# Thread: this featured in my MATHS OLYMPIAD

1. ## this featured in my MATHS OLYMPIAD

the number of real values for x such that{$\displaystyle (x+1)^3$}$\displaystyle = x^3$ where {$\displaystyle x$} is the fractional part of x

i.e{2.635}=0.635

i think the answer is 1 cuz we get the answer right when we substitute 0 and i cannot think any other values that satisfy this equation

options are:
(A)0
(B)1
(C)4
(D)6

2. [QUOTE=grgrsanjay;552428]
i.e{2.635}=635

I think that's wrong.

{x}=x-[x]

3. Originally Posted by grgrsanjay
the number of real values for x such that{$\displaystyle (x+1)^3$}$\displaystyle = x^3$ where {$\displaystyle x$} is the fractional part of x

i.e{2.635}=635

i think the answer is 1 cuz we get the answer right when we substitute 0 and i cannot think any other values that satisfy this equation

options are:
(A)0
(B)1
(C)4
(D)6
If $\displaystyle x^3$ is the fractional part of x then it must lie between 0 and 1, and therefore so must x.
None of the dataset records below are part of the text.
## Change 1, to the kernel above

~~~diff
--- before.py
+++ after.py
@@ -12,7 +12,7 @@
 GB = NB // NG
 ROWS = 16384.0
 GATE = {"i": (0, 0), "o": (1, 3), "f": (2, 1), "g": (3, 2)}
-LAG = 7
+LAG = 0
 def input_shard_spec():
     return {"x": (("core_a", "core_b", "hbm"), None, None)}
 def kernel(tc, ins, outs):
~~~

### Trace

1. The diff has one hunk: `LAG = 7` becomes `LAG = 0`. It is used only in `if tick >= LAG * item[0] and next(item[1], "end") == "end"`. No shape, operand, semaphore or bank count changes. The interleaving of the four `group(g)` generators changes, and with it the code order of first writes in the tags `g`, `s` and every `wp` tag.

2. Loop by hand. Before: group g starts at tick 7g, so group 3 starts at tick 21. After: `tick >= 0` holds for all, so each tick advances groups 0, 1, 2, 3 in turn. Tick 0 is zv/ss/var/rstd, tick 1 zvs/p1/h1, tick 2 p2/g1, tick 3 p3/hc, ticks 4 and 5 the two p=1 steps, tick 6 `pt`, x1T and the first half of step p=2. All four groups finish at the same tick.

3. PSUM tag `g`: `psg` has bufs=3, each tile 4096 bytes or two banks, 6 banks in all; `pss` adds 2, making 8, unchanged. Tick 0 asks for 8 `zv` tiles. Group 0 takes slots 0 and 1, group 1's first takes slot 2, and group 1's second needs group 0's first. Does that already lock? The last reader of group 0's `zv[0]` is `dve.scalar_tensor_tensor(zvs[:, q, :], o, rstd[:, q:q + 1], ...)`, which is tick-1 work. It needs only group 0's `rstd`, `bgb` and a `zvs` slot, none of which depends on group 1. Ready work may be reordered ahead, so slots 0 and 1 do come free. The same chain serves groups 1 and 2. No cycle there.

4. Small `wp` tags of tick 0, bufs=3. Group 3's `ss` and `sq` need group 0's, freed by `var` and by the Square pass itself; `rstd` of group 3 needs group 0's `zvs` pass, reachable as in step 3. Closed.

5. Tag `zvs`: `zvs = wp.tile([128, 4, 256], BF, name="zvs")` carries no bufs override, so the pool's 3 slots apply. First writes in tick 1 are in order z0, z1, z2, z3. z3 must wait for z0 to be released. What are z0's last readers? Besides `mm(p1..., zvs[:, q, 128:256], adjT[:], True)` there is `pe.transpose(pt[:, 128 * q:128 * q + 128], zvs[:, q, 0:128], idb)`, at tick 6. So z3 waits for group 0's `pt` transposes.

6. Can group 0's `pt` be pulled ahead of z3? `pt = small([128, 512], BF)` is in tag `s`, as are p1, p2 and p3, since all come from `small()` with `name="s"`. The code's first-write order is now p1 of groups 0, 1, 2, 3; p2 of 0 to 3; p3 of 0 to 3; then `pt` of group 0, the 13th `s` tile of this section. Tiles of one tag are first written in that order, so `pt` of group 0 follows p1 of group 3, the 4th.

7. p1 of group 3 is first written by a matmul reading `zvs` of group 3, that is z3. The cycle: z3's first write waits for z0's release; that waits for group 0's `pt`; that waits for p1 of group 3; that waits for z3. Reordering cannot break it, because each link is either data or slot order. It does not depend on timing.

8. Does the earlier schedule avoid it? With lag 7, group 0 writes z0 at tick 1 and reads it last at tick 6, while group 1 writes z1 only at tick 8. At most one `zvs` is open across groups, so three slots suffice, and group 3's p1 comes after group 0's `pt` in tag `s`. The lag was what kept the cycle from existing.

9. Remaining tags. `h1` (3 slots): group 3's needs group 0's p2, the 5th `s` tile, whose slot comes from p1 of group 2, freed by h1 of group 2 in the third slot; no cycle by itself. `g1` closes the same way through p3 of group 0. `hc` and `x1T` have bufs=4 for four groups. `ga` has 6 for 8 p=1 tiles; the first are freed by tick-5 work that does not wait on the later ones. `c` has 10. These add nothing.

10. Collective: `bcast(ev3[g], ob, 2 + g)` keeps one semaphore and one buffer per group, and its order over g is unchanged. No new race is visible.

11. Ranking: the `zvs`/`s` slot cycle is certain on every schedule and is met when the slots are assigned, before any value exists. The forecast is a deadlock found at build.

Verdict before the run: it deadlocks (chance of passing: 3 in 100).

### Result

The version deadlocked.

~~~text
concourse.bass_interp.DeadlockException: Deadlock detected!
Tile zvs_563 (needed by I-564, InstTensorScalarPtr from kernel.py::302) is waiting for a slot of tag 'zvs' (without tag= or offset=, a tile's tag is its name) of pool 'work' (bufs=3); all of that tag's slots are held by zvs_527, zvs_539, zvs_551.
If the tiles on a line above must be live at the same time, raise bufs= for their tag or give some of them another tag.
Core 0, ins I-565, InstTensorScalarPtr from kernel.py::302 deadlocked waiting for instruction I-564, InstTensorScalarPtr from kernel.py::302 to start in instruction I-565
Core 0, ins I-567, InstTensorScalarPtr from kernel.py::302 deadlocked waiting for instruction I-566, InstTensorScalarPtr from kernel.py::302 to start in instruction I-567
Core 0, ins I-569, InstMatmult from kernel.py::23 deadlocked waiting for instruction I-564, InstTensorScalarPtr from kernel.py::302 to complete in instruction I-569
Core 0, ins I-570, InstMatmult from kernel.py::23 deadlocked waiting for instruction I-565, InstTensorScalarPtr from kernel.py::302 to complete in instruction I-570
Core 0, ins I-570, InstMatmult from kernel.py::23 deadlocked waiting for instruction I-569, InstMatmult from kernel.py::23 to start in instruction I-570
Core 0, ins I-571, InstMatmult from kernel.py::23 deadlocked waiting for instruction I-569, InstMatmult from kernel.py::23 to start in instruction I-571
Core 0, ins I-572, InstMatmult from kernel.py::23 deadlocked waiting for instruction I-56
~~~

Next, $\displaystyle (x+1)^3 = x^3 + 3x^2 + 3x + 1$. If the fractional part of this is $\displaystyle x^3$ then the remaining part $\displaystyle 3x^2+3x+1$ must be an integer. So we want to find numbers x between 0 and 1 that satisfy the equation $\displaystyle 3x^2+3x-n=0$ for some integer n. The solution to the quadratic equation is $\displaystyle x = \frac{-3+\sqrt{9+12n}}6$ (neglecting the negative square root because that leads to a negative value for x). That gives these solutions:

$\displaystyle \begin{array}{l|l}n&\multicolumn{1}{c}{x}\\\hline0 &0\\ 1&0.2637...\\2&0.4574...\\ 3&0.6180...\\ 4&0.7583...\\ 5&0.8844...\end{array}$

When n = 6 we get x = 1, which is too large. So there are six solutions in all.

4. I think if you simply plot $\displaystyle \{ (x+1)^3 \}$ and $\displaystyle x^3$ for $\displaystyle 0 \leq x \leq 1$, you will find there are 6 roots (i.e., intersections of the graphs of the two functions).

Maybe someone else will supply a more analytical approach-- but that's the "quick and dirty" way.

 Beaten to the punch by Opalq, with a nicer solution![/edit]

5. ## could you ....

is there any other short cut way these methods r too lengthy

6. Originally Posted by grgrsanjay
is there any other short cut way these methods r too lengthy
if x=0, there is a solution, since $\displaystyle (0+1)^3=1.0$

If x=1, we have $\displaystyle (1+1)^3=2^3=8\Rightarrow\ (x+1)^3-7=x$ but this is not a solution.

x must be less than 1, so that $\displaystyle x^3<1$

Hence, the remaining solutions will be

$\displaystyle (x+1)^3-6=x$

$\displaystyle (x+1)^3-5=x$

$\displaystyle (x+1)^3-4=x$

$\displaystyle (x+1)^3-3=x$

$\displaystyle (x+1)^3-2=x$

$\displaystyle (x+1)^3-1=x$

The last one was already mentioned, so there are 6 solutions.